Nuestro viaje en bondi a Dalat, un pueblo en el medio de las montañas vietnamitas, fue de lo más tortuoso que podamos recordar. No hay caso! Viajar por tierra en Asia no puede nunca ser placentero. Las rutas son un desastre, y los vietnamitas no aportan mucho con su manera de manejar. De todos modos, lo peor del viaje fueron los asientos. Ninguno de los tres entraba en el suyo.
Dalat no parece Vietnam. Tampoco parece Asia, en verdad. Es una ciudad muy chica, pero parece más bien un pueblo grande, enclavado en medio de las montañas del sur de Vietnam, alrededor de un lago no muy grande. Todo el mundo vende a Dalat como si fuese un pueblo de los Alpes franceses, y es un poco verdad. Las casas y todas las construcciones son más europeas que otra cosa. El clima, además, es mucho más frío que en la costa, y por primera vez tuvimos que abrigarnos.
Lo primero que hicimos después de habernos instalado en el hotel fue, como siempre, salir a dar una vuelta en busca de algo para comer. Dimos una vuelta por el lago y encontramos un barcito que nos convenció porque parecía muy local. Tuvimos que luchar para poder lograr que la moza entendiera lo que queríamos pedir, y todo para que nos sirvieran cualquier otra cosa. En Vietnam es muy difícil encontrar a alguien que hable inglés decentemente.

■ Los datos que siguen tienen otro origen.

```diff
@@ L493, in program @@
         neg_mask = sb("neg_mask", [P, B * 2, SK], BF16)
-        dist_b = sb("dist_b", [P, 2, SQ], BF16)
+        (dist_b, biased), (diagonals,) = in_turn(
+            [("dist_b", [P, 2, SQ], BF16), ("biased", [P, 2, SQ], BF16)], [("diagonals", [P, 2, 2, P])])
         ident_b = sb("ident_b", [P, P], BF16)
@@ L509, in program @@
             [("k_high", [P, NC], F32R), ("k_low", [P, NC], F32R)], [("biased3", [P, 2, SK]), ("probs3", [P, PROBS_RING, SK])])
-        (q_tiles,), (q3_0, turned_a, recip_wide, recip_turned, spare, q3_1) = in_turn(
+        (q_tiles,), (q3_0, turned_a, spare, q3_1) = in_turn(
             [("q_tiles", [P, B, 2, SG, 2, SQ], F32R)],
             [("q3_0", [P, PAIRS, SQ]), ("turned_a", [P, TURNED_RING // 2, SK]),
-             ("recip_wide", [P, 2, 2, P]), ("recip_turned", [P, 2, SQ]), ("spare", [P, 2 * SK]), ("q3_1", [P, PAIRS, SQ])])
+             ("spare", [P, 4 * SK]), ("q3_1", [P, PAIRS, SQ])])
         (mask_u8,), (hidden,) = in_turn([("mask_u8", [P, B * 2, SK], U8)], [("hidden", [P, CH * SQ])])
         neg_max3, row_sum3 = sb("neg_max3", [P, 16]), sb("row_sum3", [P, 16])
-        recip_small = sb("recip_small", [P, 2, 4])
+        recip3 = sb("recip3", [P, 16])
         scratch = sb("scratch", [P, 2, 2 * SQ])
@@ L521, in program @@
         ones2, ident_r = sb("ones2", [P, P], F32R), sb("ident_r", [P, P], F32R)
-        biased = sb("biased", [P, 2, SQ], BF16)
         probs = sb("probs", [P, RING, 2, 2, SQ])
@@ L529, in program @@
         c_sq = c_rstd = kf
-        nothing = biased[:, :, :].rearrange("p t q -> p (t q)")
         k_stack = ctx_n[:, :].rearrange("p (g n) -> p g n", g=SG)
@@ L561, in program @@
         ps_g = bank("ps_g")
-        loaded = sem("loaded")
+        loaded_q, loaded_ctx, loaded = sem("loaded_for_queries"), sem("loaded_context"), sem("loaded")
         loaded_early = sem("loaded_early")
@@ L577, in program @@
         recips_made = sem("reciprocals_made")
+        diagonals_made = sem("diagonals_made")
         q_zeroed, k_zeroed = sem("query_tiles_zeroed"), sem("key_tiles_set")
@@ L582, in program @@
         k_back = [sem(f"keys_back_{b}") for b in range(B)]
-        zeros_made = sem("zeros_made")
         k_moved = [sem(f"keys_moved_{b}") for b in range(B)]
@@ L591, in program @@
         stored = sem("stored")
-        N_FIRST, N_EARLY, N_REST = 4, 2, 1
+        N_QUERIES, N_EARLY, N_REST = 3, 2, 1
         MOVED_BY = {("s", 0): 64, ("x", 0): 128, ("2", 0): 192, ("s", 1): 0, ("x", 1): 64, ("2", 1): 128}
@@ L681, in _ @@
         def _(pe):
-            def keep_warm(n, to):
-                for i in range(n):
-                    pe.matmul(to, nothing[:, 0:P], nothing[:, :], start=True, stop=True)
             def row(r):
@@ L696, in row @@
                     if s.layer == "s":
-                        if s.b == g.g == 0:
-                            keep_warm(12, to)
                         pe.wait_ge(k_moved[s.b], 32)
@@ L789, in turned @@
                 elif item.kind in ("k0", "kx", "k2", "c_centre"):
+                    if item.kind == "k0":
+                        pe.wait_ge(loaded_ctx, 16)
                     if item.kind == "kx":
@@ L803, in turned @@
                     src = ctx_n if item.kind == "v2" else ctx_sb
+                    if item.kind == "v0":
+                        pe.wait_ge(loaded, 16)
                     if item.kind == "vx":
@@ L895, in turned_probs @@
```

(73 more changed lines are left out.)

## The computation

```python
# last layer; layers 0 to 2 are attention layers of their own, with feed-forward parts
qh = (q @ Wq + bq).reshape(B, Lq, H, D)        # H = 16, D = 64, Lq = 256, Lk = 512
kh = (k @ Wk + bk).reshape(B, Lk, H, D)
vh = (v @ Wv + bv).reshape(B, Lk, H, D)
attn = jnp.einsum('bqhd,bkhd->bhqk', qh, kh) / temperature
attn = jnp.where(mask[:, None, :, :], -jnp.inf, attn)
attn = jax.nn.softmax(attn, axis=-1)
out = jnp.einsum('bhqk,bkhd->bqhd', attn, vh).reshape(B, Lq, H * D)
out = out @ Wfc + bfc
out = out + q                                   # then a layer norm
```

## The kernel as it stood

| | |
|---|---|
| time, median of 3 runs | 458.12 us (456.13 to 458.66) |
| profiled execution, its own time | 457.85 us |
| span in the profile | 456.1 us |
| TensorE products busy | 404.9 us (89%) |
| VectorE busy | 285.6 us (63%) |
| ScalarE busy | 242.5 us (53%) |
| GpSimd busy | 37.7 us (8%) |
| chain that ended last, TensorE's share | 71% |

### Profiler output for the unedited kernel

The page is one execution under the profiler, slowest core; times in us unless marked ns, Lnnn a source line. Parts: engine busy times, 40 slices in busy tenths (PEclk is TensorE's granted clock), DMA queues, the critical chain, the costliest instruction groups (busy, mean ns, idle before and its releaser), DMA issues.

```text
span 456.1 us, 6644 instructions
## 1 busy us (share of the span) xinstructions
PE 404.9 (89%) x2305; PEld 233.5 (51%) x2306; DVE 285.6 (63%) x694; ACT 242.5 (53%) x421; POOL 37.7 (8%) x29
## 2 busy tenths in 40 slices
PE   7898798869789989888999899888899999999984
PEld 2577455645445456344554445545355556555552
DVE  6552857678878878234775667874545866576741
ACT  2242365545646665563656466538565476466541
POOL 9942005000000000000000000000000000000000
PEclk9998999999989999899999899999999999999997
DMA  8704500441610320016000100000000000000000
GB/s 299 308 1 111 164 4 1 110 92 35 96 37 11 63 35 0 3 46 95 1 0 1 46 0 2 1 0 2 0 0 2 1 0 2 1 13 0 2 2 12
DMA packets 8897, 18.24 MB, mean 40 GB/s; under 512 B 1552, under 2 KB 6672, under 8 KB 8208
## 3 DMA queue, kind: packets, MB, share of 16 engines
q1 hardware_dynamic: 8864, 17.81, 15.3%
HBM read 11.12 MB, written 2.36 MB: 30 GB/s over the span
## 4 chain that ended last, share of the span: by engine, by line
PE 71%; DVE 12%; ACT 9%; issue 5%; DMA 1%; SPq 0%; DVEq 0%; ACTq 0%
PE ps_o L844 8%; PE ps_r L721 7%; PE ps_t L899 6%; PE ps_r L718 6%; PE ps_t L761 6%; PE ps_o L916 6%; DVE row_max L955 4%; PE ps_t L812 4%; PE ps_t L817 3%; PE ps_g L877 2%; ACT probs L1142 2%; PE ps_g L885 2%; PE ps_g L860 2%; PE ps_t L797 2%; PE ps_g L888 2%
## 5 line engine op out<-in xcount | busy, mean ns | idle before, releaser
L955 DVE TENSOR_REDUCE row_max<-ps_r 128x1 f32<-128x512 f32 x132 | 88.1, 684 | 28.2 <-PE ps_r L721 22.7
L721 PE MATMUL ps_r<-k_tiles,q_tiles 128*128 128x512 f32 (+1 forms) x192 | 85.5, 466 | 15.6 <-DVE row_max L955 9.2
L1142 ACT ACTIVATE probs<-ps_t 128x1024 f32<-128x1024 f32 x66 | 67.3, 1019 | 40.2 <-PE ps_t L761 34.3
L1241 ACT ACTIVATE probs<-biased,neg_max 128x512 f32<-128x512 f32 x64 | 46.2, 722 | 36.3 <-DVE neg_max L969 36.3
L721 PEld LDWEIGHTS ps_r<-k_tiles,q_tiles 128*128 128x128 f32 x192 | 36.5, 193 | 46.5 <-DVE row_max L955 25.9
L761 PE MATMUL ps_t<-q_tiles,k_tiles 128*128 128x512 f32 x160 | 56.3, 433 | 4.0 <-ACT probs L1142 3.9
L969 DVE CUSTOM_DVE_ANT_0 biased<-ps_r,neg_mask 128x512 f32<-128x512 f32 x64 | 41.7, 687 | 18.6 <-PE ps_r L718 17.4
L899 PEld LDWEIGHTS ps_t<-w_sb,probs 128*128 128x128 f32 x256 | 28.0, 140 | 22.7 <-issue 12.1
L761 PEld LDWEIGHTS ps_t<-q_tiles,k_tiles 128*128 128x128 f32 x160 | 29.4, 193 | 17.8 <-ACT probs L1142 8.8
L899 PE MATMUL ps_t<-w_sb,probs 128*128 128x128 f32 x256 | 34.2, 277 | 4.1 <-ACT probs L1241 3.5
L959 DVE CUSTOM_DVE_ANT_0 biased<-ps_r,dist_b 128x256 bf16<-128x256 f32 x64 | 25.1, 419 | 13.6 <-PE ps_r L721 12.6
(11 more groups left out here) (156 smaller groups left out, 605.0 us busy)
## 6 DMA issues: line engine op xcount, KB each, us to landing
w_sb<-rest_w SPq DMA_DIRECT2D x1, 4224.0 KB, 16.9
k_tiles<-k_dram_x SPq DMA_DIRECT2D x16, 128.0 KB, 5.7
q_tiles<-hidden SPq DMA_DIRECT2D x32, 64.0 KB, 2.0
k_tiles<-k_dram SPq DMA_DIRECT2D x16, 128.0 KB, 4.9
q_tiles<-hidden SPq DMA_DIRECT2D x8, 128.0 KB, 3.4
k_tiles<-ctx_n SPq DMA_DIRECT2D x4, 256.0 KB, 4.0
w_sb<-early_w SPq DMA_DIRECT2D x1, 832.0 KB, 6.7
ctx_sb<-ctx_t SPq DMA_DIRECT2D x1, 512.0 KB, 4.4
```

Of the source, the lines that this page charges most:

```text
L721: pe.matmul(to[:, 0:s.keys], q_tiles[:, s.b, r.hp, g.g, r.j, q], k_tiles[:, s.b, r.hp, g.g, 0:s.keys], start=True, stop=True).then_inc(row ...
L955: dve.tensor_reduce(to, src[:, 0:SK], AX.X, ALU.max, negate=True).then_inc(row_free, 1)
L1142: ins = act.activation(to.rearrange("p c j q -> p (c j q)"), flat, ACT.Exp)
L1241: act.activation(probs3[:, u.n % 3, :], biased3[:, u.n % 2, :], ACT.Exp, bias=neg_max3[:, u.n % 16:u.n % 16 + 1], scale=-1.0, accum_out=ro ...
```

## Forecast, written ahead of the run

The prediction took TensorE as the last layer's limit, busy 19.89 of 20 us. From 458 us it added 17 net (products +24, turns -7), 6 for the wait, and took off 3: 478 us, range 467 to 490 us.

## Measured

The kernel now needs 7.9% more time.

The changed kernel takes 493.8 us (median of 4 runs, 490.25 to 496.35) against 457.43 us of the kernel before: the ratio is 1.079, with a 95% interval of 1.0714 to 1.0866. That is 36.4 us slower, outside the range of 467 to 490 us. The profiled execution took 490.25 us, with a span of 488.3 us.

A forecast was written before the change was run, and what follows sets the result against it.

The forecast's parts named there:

Era 24 de diciembre y aunque los vietnamitas no festejaran la navidad, algo teníamos que hacer. En realidad, había como un espíritu navideño por todas partes, lucecitas prendidas en todas las calles, y hasta gente disfrazada de Papá Noel, pero pareciera que les gustaba más la idea en torno de la Navidad, el producto, más que la Navidad en sí que, después de todo es una fiesta católica. En ese sentido, nosotros, agnósticos incrédulos, estábamos un poco en la misma sintonía. Salimos a comer y Dalat era un páramo. Nadie por ningún lado, a eso de las 11 hasta las lámparas de la calle se apagaron. Creímos que tendríamos que volver a hotel, hasta que decidimos probar suerte en un boliche que habíamos visto por la tarde. Por suerte, el boliche explotaba cuando llegamos, y lo genial fue que por ser turistas nos atendieron como a reyes. Tres o cuatro mozas nos recibieron, nos llevaron a una mesa ocupada, sacaron a la fuerza a los locales que disfrutaban sus tragos, y comenzo el ir y venir de tragos y bebidas. En cuanto sacabamos un cigarrillo del paquete ya teniamso un encendedor prendido frente a nuestras bocas, pareciamos Jaffi Jaffer, rey de Zamunda. Los boliches orientales tienen, entre seguridad, mozos, DJ y barmans, suman más empleados que clientes, y todos hacen hasta lo imposible por atenderte.
Al día siguiente alquilamos unas motos y recorrimos toda la ciudad. Tuvimos nuestra gran oportunidad para desquitarnos y tocar la bocina a todos los que se nos cruzaran. Puede que uno no se sienta en Vietnam cuando está en Dalat, pero los vietnamitas con sus bocinazos incesantes se encargan de recordarnos que estamos en su país. Con las motos fuimos a ver dos cascadas que nos parecieron una gran mierda. Es increíble que vendan a las cascadas como la gran atracción del lugar, cuando apenas parecen naturales. Dimos un par de vueltas más, y visitamos otros lugares muy turísticos pero poco interesantes, como la antigua estación de tren.